Pretendió aclarar su mente confundida, pero empezó mal. “¿Cómo pueden las campanas redoblar en la medianoche, si sólo yo sé cómo funciona su mecanismo?”, se preguntó. Se incorporó en la litera y alzó la vista hacia los astros, buscando en ellos una respuesta imposible. Imposible, naturalmente, porque de ninguna manera podría el carrito alado de la Osa Mayor contestarle a tamaña pregunta.

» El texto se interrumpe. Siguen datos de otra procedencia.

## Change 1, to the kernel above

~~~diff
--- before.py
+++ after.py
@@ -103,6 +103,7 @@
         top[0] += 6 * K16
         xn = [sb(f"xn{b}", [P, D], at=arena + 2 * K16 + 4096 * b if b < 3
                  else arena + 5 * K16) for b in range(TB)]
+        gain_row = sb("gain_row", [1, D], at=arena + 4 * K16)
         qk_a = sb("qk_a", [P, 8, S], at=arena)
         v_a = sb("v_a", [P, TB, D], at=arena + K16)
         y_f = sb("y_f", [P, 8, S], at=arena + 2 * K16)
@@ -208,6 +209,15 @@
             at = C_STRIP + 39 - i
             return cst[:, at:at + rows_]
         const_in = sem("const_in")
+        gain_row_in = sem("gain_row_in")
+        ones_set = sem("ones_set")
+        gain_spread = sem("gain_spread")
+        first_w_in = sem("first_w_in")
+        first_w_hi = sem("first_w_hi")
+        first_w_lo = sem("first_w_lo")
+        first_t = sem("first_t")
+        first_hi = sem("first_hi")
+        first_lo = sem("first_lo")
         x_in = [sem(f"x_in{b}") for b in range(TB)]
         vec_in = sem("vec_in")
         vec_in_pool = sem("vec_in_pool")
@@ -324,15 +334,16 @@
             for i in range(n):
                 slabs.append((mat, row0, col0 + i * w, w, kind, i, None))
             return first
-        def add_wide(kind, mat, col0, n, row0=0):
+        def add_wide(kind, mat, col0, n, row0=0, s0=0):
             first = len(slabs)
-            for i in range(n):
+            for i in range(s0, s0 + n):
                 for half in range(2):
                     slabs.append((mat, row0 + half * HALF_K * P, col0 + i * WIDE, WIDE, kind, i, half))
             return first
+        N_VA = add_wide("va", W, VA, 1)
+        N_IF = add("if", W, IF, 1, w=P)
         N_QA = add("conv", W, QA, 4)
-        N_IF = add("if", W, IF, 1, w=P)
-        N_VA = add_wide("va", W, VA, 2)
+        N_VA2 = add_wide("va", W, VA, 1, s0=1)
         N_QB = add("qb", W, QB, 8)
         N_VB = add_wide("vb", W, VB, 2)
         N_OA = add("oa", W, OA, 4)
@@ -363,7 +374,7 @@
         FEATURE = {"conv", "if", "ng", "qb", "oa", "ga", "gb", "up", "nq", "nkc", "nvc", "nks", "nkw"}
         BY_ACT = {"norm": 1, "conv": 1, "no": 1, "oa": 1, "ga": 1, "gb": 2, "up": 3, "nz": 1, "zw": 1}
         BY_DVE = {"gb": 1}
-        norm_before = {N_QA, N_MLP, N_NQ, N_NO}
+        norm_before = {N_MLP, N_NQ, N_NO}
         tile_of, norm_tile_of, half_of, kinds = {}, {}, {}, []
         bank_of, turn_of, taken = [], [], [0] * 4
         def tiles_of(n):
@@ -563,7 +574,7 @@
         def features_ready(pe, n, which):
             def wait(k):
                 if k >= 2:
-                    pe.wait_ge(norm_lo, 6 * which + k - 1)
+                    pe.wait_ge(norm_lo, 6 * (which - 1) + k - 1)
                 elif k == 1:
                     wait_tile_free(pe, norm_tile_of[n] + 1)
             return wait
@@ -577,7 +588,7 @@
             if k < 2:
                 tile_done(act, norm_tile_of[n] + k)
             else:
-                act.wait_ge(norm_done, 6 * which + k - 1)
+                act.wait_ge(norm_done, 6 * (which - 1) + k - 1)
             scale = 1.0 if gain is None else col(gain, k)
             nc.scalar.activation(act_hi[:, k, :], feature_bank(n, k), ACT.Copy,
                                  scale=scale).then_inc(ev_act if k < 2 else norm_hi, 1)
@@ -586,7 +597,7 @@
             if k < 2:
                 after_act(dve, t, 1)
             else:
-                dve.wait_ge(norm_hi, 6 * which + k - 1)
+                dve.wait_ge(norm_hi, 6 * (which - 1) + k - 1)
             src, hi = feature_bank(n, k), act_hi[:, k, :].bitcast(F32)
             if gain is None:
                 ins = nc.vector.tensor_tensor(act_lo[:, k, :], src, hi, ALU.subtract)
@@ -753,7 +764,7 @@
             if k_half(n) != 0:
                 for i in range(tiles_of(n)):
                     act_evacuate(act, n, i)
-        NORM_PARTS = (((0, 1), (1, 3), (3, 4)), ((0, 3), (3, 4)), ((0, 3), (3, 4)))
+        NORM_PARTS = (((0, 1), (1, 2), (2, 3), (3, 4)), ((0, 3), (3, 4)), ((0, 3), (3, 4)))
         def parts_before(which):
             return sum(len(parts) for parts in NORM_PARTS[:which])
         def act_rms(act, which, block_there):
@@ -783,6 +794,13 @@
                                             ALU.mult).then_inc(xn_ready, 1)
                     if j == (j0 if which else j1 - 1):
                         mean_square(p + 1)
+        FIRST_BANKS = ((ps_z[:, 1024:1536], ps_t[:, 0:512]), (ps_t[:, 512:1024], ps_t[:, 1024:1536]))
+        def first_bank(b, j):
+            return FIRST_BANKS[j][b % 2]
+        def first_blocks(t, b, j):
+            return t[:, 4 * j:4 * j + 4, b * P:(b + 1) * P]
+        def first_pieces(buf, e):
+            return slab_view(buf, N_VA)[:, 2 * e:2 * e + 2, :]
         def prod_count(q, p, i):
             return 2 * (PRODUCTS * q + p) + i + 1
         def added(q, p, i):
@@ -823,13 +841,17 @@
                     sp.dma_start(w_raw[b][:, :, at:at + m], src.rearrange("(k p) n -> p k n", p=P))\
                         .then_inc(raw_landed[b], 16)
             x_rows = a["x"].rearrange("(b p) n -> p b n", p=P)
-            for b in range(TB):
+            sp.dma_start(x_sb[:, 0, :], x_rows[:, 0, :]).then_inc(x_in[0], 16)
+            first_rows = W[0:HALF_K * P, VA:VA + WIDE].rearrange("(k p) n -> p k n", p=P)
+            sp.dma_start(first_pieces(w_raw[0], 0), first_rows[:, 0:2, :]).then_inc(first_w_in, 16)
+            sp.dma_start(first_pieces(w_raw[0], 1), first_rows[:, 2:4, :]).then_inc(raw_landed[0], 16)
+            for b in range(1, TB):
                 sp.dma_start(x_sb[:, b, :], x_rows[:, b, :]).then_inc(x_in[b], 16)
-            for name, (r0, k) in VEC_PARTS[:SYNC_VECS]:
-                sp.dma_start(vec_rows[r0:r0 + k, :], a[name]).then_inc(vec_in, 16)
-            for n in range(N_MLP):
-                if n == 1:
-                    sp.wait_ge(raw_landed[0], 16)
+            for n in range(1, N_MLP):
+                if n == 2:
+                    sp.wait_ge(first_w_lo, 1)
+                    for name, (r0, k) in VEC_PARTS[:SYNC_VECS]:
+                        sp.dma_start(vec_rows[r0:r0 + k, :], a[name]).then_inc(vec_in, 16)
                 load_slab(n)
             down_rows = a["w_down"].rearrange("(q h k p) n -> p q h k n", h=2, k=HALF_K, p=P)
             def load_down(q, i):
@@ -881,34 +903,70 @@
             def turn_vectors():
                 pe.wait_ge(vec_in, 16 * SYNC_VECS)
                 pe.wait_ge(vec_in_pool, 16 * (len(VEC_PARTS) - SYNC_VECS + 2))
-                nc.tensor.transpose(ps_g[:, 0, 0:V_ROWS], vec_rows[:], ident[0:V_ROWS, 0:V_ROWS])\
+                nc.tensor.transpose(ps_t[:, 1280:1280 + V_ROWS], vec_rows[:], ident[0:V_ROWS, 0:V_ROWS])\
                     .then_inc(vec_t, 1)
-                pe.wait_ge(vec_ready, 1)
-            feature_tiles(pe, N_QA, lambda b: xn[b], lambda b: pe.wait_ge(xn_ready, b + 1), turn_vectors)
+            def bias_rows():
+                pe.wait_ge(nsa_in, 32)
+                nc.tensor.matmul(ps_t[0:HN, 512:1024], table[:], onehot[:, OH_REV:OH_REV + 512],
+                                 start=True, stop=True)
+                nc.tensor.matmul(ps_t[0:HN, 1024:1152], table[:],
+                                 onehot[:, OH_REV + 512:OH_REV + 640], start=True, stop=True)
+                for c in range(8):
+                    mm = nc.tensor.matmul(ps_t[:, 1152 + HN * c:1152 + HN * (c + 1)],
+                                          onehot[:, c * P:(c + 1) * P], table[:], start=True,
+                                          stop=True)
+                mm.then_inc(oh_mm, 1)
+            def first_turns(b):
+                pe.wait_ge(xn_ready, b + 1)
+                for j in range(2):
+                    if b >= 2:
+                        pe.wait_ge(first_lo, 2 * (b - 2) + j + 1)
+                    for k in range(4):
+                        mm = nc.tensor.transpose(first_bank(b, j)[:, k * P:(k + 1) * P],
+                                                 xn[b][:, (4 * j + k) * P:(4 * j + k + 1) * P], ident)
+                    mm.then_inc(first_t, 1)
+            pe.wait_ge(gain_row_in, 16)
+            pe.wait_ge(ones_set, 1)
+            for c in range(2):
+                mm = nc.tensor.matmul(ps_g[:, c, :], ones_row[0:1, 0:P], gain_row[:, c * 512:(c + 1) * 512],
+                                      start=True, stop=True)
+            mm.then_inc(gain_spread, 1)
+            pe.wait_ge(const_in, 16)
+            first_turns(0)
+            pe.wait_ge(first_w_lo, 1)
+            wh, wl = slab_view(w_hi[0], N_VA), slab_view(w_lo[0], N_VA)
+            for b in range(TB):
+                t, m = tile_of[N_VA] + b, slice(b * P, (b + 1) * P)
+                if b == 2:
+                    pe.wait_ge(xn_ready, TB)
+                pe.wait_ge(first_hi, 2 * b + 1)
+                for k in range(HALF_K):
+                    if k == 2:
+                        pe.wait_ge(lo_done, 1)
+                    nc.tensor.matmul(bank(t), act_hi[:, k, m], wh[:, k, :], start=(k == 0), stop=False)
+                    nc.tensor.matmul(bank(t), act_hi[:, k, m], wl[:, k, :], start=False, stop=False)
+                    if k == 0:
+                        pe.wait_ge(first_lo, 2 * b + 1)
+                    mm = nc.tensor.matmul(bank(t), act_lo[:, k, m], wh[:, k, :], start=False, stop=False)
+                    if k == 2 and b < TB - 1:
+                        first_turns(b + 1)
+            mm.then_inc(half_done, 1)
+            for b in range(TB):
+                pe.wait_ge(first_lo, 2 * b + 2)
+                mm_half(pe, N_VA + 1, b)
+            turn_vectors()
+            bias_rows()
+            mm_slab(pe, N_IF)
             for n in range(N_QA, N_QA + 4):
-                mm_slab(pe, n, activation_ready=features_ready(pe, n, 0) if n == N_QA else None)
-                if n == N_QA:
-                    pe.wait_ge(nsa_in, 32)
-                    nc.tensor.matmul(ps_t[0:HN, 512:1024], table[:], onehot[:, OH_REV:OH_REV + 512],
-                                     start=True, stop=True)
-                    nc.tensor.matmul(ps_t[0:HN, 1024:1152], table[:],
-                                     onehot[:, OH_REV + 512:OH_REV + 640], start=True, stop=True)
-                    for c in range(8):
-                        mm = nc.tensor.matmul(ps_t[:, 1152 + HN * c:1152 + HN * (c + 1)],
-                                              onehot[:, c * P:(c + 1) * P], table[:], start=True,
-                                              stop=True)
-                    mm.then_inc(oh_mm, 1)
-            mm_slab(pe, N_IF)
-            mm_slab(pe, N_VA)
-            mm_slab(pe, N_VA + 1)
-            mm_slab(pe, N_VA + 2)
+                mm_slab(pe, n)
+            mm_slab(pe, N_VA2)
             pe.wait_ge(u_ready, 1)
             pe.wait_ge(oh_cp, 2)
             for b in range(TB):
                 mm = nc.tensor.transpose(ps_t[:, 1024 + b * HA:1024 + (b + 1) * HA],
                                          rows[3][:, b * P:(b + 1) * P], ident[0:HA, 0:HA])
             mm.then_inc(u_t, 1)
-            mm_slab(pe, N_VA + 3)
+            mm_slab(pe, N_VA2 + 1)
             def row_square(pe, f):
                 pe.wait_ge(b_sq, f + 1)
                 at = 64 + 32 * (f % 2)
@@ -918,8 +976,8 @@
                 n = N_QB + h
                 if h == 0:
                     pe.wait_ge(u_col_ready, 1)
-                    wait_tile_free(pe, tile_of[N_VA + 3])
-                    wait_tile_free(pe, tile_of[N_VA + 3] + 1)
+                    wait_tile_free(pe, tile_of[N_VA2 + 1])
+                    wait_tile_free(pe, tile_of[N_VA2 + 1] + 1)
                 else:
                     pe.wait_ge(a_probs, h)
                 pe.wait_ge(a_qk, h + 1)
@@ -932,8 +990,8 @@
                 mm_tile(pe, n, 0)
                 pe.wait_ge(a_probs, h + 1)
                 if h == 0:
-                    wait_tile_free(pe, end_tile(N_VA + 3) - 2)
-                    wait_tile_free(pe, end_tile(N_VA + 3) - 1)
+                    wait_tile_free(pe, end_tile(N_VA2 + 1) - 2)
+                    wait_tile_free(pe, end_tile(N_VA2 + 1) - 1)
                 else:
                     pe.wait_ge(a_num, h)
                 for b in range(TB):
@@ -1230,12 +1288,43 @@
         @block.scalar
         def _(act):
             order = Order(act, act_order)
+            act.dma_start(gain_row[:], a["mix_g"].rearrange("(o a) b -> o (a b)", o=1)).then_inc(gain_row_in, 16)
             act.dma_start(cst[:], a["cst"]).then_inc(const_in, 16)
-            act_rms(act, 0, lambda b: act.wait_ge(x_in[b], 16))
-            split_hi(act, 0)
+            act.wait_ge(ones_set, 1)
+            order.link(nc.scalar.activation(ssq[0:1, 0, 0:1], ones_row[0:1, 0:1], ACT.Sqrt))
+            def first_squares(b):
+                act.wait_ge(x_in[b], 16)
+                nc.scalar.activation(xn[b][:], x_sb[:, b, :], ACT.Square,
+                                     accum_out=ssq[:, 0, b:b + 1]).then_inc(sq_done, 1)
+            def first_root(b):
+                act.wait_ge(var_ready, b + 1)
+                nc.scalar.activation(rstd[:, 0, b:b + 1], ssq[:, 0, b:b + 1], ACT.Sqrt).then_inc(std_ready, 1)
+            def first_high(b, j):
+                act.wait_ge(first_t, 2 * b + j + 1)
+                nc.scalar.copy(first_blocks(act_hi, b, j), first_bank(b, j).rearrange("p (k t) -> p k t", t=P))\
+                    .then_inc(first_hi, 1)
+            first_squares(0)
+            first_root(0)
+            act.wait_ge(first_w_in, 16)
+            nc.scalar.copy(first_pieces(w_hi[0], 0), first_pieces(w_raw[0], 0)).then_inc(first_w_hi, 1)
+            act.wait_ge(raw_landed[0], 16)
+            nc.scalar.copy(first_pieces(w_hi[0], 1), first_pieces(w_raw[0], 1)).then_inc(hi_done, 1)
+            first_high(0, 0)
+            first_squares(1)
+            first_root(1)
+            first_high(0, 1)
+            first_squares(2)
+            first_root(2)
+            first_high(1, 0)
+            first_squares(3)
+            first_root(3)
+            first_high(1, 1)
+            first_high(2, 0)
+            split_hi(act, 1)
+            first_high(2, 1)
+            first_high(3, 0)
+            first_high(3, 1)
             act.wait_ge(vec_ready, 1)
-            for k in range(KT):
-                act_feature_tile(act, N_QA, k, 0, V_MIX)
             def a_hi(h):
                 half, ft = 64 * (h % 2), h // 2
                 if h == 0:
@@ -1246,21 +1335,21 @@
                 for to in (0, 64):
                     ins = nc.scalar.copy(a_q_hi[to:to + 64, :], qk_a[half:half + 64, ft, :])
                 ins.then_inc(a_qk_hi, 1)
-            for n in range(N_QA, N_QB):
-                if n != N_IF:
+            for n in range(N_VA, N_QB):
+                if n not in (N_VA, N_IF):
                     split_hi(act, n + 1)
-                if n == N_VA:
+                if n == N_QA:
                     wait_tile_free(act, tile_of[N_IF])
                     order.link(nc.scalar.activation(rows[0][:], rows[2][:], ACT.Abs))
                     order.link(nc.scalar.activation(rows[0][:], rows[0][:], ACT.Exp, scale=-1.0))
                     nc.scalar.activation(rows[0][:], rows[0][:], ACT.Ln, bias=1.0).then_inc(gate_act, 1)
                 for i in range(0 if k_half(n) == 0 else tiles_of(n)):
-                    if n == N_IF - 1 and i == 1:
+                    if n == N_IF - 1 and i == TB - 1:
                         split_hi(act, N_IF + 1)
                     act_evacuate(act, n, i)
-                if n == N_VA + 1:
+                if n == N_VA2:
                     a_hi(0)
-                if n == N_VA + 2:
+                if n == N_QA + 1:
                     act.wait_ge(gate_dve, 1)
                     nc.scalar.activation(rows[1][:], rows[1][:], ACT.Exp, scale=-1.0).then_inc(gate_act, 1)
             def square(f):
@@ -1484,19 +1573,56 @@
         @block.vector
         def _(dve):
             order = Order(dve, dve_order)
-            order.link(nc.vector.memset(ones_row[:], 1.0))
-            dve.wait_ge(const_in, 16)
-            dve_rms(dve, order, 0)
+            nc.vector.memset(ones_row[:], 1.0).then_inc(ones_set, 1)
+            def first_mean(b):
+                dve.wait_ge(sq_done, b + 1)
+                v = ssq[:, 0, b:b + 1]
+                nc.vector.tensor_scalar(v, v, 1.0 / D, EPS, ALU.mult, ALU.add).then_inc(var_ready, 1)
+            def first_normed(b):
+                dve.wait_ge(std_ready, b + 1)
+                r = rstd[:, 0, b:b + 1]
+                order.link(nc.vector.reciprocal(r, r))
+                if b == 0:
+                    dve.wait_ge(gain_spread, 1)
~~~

Incorporado en la litera con la vista vuelta hacia las estrellas, el padre Marino se preguntó cuánto tiempo más duraría su encierro. Llevaba un lustro castigándose, desde que había descubierto la belleza de Aris, la pocera de La Mina, el viejo caserío en el que doña Montilla veía transcurrir sus últimos días tras haberse enriquecido con el alquiler de sus hijas; llevaba castigándose el padre Marino, decía, desde aquella tarde en que sermoneando desde el púlpito se descubrió deseando a Aris, perdiendo el sueño y el apetito, tambaleándose su fe y retorciéndose de dolor su espíritu. Quiso pensar entonces en el mal que Eva le había causado al Paraíso, y se descubrió misógino, mentira, se descubrió ermitaño y se rindió y se encerró en aquella celda en la que cada noche, desde hacía cinco, oía el redoble de las campanas de El Cierzo.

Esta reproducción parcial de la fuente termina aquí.